▸ **What the task requires**
Gather all lines in the entries that include the word "busy".
*** Data supplied ***
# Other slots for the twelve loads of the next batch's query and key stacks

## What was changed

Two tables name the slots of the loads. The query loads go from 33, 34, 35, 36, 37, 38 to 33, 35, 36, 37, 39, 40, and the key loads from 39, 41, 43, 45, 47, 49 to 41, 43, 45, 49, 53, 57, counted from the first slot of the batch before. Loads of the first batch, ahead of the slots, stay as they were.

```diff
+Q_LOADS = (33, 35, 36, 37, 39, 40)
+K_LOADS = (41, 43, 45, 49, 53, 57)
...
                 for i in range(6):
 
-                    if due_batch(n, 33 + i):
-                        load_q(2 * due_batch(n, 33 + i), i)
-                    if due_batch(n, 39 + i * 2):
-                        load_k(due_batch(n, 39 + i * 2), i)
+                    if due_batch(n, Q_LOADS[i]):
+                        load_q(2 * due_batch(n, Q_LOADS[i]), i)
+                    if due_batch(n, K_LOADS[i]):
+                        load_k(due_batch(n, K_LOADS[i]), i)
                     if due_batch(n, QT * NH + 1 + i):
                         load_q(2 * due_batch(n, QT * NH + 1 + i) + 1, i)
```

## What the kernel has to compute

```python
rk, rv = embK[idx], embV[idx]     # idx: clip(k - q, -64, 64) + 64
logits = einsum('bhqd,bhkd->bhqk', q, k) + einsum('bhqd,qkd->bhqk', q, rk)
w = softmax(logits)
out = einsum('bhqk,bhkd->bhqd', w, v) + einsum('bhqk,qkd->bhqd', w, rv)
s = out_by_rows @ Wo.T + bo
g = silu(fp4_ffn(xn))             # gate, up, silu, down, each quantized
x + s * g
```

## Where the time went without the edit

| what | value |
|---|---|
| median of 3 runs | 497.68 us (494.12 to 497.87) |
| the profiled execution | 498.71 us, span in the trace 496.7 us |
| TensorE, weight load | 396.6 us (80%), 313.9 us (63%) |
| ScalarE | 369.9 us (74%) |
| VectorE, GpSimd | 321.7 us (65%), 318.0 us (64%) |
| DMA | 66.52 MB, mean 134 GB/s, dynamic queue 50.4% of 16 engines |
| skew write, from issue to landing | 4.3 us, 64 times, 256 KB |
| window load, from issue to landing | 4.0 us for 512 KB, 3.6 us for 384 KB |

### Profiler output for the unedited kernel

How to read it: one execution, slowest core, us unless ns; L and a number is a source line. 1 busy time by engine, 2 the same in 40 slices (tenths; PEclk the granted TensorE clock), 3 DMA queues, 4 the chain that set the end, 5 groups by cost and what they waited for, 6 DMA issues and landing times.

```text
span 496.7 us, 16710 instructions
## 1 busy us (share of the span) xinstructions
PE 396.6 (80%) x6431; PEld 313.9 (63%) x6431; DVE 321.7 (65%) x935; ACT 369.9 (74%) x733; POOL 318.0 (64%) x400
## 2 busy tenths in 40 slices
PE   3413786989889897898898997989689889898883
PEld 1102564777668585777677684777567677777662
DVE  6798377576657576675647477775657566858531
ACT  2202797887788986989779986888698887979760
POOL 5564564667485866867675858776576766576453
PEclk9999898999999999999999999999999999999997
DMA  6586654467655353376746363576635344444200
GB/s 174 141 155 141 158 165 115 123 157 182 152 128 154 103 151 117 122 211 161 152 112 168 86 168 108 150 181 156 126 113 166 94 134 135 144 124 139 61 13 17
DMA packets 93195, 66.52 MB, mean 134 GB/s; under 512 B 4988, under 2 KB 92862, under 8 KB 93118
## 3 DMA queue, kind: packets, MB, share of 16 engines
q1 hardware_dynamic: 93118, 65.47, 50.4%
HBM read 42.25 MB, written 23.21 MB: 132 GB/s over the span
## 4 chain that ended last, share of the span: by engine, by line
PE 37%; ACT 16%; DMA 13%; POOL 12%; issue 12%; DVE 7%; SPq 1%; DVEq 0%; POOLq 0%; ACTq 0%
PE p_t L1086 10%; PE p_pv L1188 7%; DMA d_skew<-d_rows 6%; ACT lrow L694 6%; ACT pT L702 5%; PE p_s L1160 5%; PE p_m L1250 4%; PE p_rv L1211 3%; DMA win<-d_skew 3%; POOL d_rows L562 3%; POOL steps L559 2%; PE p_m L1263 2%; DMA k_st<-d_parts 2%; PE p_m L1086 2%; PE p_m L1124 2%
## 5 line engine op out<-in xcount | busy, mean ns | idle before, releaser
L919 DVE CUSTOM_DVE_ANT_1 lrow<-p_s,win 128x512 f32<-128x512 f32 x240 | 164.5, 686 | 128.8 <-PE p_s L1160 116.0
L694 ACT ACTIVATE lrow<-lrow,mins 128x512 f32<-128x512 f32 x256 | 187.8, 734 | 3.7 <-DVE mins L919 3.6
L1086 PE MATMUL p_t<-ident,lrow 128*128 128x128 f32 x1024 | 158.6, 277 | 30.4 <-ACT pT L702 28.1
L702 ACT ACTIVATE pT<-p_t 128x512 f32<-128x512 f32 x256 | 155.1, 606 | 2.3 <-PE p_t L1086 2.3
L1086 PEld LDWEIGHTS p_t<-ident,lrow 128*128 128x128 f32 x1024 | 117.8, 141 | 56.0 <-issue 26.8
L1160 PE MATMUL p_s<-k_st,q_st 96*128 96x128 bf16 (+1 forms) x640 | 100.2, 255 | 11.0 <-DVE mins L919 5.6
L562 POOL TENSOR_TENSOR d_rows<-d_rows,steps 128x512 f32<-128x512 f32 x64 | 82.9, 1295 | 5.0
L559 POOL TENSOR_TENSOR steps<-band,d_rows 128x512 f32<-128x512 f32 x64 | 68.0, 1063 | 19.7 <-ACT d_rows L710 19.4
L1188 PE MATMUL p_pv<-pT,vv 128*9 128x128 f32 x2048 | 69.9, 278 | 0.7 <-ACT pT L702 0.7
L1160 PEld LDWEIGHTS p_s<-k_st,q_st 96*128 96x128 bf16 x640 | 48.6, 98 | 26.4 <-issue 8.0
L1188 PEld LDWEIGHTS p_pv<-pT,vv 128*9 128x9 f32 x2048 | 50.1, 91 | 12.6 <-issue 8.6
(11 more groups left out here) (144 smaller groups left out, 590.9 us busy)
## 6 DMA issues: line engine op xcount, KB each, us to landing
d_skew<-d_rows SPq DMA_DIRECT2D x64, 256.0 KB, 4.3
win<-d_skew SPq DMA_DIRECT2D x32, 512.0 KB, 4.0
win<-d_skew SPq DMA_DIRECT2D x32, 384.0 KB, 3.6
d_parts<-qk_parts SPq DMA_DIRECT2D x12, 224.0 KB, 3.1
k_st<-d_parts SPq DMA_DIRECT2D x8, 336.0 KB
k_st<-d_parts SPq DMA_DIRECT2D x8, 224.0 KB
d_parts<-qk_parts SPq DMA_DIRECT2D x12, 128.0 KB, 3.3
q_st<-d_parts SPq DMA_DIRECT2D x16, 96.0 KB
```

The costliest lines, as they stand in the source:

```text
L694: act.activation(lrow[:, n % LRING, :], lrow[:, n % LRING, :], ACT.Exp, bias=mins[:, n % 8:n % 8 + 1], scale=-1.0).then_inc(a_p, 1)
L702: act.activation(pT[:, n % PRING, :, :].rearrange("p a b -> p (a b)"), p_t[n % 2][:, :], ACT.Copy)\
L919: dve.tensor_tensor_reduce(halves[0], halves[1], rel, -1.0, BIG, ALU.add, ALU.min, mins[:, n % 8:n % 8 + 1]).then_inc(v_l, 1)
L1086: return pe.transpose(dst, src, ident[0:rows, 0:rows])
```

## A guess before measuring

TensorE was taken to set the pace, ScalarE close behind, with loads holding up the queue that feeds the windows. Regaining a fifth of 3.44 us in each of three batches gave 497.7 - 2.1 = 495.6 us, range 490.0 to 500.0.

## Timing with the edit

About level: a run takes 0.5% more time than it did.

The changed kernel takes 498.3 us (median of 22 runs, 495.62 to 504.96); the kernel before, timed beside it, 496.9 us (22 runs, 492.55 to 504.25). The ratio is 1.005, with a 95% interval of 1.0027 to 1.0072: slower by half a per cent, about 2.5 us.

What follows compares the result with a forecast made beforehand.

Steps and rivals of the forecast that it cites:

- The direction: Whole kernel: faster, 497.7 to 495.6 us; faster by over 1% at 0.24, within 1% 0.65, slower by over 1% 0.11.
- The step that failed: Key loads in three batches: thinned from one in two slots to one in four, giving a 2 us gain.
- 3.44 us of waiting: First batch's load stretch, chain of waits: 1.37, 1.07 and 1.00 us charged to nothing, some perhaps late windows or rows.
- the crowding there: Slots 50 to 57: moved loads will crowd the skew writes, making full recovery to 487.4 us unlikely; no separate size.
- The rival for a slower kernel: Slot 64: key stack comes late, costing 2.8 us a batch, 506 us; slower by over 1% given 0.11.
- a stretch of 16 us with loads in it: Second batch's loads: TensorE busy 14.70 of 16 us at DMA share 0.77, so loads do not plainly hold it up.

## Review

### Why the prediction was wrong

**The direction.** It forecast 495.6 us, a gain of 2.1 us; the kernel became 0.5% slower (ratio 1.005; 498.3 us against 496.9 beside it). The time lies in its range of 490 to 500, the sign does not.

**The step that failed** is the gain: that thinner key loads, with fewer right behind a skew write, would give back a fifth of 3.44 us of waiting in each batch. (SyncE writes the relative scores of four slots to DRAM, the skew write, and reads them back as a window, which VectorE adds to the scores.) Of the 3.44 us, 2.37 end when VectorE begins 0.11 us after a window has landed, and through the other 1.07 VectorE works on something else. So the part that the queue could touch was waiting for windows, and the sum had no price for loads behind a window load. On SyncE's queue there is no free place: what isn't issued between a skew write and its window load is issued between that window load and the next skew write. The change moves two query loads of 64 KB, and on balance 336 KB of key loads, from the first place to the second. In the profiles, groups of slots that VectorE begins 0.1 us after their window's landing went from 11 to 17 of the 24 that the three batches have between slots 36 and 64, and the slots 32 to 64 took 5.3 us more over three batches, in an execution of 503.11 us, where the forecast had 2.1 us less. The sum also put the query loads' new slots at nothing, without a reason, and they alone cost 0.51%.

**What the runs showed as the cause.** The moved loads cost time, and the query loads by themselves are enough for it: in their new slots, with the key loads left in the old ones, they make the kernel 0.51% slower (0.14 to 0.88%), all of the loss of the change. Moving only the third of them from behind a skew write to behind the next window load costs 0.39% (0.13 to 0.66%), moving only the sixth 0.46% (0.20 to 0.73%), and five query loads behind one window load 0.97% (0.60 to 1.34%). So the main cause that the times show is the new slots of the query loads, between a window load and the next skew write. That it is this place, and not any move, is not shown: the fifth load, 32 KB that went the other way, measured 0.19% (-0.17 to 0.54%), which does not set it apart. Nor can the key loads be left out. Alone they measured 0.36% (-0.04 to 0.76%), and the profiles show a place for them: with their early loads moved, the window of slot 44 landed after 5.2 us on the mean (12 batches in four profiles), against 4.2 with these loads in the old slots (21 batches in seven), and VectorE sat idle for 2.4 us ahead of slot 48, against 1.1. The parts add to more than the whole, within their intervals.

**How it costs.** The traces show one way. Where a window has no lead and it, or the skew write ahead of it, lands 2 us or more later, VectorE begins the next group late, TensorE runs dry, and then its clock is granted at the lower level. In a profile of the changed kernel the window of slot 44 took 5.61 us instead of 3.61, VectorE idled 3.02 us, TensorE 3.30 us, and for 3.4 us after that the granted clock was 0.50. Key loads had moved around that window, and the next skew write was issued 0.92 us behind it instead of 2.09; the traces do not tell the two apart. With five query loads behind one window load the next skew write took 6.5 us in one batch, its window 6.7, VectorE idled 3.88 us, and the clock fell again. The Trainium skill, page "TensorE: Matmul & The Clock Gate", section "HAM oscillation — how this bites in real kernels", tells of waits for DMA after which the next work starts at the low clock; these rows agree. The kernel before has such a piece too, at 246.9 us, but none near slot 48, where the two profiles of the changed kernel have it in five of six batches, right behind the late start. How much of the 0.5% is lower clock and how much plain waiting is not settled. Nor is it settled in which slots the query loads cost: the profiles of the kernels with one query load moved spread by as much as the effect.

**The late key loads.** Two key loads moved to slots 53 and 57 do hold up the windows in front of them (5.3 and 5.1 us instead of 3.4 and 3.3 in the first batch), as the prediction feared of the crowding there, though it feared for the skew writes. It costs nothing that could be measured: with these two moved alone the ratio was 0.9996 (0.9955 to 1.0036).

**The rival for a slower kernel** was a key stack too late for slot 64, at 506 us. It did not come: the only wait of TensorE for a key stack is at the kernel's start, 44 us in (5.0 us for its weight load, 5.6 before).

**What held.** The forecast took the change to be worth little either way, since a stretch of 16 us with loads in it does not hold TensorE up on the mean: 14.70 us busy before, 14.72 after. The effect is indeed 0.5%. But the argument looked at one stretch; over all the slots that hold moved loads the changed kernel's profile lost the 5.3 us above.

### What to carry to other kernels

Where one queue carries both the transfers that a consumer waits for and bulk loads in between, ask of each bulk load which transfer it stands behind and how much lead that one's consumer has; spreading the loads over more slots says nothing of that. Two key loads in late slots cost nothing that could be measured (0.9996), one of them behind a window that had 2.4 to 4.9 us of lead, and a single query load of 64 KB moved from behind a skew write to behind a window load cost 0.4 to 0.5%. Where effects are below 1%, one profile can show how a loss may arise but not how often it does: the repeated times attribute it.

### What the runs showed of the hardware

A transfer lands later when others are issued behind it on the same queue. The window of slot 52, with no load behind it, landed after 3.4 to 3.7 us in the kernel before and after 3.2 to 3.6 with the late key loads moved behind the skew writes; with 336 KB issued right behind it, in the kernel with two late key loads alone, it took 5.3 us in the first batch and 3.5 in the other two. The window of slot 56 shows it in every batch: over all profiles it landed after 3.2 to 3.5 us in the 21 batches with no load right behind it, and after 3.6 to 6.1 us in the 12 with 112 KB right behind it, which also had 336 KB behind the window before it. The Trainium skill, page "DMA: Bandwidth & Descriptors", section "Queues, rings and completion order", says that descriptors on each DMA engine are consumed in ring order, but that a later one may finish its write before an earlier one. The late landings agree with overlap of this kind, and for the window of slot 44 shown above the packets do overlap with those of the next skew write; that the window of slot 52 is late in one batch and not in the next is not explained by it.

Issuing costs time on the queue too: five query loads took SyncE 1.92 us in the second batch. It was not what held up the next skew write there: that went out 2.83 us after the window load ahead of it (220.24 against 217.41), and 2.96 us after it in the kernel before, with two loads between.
*** End of Data supplied ***
▸ **Answer area**
How to read it: one execution, slowest core, us unless ns; L and a number is a source line. 1 busy time by engine, 2 the same in 40 slices (tenths; PEclk the granted TensorE clock), 3 DMA queues, 4 the chain that set the end, 5 groups by cost and what they waited for, 6 DMA issues and landing times.
## 1 busy us (share of the span) xinstructions
## 2 busy tenths in 40 slices
## 5 line engine op out<-in xcount | busy, mean ns | idle before, releaser
(11 more groups left out here) (144 smaller groups left out, 590.9 us busy)
- a stretch of 16 us with loads in it: Second batch's loads: TensorE busy 14.70 of 16 us at DMA share 0.77, so loads do not plainly hold it up.
**What held.** The forecast took the change to be worth little either way, since a stretch of 16 us with loads in it does not hold TensorE up on the mean: 14.70 us busy before, 14.72 after. The effect is indeed 0.5%. But the argument looked at one stretch; over all the slots that hold moved loads the changed kernel's profile lost the 5.3 us above.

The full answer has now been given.